The third risk is the one nobody in this market talks about, because naming it feels impolite: Mark Zuckerberg. Meta’s ability to service all of this off-balance-sheet debt — to renew those leases, honour those residual value guarantees, maintain those long-term nuclear offtake agreements — depends on Meta remaining a dominant, profitable company for two decades. The residual value guarantee on Hyperion is only as good as Meta’s balance sheet. And Meta’s balance sheet, magnificent as it currently is, is 67% committed to capex guidance that assumes AI pays off at a scale that has not yet been demonstrated.

What Investors and Policymakers Should Do Next

Project Walleye will not be the last of its kind. If it closes at anywhere near $3 billion with the integrated construction-plus-power structure the FT describes, it will become the reference transaction for every hyperscaler in America trying to finance its own power independence. Morgan Stanley’s phone will ring. So will every ratings agency’s model team, every insurance company’s alternatives desk, and every sovereign wealth fund that has been circling digital infrastructure without quite finding the right entry point.

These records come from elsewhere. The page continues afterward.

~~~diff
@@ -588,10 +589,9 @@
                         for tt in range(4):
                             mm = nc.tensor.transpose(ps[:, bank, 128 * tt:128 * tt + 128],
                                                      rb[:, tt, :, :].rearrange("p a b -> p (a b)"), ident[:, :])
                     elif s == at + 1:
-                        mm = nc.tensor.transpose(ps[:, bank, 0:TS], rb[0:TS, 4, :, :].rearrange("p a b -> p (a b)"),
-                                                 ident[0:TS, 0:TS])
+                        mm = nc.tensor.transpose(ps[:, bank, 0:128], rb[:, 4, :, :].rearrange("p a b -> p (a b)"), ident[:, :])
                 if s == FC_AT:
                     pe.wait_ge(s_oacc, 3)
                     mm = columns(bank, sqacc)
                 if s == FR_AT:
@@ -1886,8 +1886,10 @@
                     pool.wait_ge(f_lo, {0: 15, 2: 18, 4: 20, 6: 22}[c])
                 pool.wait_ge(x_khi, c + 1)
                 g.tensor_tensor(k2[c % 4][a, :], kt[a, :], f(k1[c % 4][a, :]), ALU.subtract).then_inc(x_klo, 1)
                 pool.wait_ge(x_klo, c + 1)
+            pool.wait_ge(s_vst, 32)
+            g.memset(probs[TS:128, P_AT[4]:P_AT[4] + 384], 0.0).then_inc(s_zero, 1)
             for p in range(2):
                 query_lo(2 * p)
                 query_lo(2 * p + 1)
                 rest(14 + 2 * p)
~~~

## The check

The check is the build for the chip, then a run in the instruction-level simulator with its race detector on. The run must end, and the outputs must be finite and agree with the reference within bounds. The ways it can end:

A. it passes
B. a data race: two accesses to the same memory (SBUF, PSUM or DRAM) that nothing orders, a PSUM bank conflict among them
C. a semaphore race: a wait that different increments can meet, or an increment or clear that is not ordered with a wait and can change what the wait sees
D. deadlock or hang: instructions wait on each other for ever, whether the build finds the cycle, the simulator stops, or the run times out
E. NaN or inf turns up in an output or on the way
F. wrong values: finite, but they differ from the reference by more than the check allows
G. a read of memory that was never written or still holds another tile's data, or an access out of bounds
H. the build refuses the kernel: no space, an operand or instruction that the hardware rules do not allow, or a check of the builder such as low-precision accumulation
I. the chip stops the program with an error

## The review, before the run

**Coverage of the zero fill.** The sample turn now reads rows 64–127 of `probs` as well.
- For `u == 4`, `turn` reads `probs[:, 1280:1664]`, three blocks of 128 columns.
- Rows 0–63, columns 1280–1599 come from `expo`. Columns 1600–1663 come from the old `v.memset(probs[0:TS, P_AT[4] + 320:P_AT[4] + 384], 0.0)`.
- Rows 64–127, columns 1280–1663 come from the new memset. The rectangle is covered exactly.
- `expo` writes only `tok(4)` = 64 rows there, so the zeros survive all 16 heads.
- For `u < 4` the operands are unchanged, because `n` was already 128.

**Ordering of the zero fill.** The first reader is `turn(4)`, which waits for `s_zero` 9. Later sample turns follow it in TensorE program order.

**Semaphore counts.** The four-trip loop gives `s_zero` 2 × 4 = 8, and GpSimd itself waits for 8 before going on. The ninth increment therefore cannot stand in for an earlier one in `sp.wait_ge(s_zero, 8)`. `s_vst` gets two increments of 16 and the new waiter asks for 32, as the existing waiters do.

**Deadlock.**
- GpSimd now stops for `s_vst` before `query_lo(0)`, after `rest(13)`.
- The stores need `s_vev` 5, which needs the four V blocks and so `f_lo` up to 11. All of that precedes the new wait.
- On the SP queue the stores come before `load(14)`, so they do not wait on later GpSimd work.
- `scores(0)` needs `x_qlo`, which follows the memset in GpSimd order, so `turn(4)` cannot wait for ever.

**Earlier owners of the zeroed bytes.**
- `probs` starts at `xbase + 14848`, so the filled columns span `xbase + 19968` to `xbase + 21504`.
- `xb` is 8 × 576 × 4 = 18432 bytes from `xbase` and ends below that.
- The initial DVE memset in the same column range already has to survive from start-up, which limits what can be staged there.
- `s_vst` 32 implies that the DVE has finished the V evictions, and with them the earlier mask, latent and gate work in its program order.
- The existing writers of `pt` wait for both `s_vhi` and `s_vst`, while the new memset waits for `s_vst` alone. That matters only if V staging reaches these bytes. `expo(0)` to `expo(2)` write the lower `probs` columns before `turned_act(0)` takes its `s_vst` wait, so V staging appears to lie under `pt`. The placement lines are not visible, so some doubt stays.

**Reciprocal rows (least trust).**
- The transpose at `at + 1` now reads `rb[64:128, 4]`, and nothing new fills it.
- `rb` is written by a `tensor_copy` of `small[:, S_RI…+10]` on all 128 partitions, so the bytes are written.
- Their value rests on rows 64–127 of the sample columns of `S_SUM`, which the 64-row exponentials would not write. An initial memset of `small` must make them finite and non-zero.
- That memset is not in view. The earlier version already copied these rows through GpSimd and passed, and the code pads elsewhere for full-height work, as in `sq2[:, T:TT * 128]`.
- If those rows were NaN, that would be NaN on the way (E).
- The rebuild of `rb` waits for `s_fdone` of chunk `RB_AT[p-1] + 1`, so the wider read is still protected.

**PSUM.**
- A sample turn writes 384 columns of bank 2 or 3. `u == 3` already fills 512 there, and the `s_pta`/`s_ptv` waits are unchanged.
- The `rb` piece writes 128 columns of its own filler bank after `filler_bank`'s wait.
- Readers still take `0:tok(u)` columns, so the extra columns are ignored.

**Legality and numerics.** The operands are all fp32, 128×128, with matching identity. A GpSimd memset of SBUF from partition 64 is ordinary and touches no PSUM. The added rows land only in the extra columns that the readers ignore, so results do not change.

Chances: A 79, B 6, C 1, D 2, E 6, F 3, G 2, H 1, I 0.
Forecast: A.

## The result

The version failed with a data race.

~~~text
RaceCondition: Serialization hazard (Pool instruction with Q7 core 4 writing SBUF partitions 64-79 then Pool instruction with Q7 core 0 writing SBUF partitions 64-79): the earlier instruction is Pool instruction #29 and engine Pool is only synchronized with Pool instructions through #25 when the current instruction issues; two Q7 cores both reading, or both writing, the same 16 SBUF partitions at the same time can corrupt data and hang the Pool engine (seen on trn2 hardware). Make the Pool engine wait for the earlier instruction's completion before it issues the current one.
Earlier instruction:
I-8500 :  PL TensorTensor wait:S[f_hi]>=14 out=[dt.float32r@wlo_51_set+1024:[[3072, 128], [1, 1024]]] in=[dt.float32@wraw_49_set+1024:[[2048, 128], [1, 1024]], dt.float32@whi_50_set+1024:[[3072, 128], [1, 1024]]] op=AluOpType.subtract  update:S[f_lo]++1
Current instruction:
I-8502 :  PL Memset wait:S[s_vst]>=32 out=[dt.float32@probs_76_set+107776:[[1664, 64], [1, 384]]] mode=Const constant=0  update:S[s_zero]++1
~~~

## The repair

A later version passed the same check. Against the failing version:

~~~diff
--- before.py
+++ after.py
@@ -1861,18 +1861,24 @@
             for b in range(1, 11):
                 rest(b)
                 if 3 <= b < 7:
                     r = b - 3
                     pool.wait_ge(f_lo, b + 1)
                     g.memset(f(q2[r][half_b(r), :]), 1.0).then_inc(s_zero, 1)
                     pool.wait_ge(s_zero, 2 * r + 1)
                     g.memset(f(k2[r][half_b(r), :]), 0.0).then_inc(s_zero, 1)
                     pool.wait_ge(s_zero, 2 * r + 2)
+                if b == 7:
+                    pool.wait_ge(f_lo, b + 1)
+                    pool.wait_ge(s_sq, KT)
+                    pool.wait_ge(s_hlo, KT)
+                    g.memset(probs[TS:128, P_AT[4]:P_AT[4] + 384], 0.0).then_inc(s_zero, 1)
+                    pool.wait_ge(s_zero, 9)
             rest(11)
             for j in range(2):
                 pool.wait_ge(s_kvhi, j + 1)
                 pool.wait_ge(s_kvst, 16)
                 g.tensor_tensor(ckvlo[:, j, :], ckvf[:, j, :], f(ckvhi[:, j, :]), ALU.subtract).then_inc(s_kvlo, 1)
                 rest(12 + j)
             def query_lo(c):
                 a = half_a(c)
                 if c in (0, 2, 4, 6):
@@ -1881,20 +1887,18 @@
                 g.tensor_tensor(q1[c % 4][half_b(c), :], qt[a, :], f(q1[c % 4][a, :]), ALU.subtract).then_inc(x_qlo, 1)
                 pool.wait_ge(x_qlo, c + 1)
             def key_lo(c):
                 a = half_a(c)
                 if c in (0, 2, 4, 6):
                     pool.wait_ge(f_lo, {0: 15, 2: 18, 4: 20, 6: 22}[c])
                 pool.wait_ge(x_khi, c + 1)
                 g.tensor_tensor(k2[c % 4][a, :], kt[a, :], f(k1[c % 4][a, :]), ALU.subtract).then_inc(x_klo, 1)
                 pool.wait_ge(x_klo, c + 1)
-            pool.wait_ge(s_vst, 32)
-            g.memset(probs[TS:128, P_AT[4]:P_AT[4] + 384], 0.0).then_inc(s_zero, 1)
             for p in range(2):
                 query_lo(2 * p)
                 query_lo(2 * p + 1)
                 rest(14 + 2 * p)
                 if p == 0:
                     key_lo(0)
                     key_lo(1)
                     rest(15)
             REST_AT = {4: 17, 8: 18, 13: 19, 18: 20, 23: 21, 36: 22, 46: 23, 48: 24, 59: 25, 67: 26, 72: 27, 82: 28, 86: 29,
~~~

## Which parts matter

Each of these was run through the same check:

For investors, the opportunity is real but requires a discipline the market has not yet consistently displayed. Price the obsolescence risk. Distinguish between an A+ rating on a Meta-backed lease and an A+ assessment of a 200-megawatt gas plant built in 2026 for a tenant whose compute architecture may look unrecognisable in 2040. Demand transparency on exit mechanisms, walk-away provisions, and stranded asset liabilities. The Hyperion bonds traded to 110 cents on the dollar not because they were priced correctly but because demand exceeded supply. That is a market signal about appetite, not about fundamental value.

For policymakers — particularly in Ohio, Louisiana, and the dozen other states now competing aggressively for hyperscale investment — the lesson of Project Walleye is that the financial structure of these deals has real-world consequences that extend beyond the fence line of the campus. When lenders finance the power plant alongside the building, who bears the residual risk if the tenant leaves? That question deserves a legislative answer before the next $3 billion deal closes, not after.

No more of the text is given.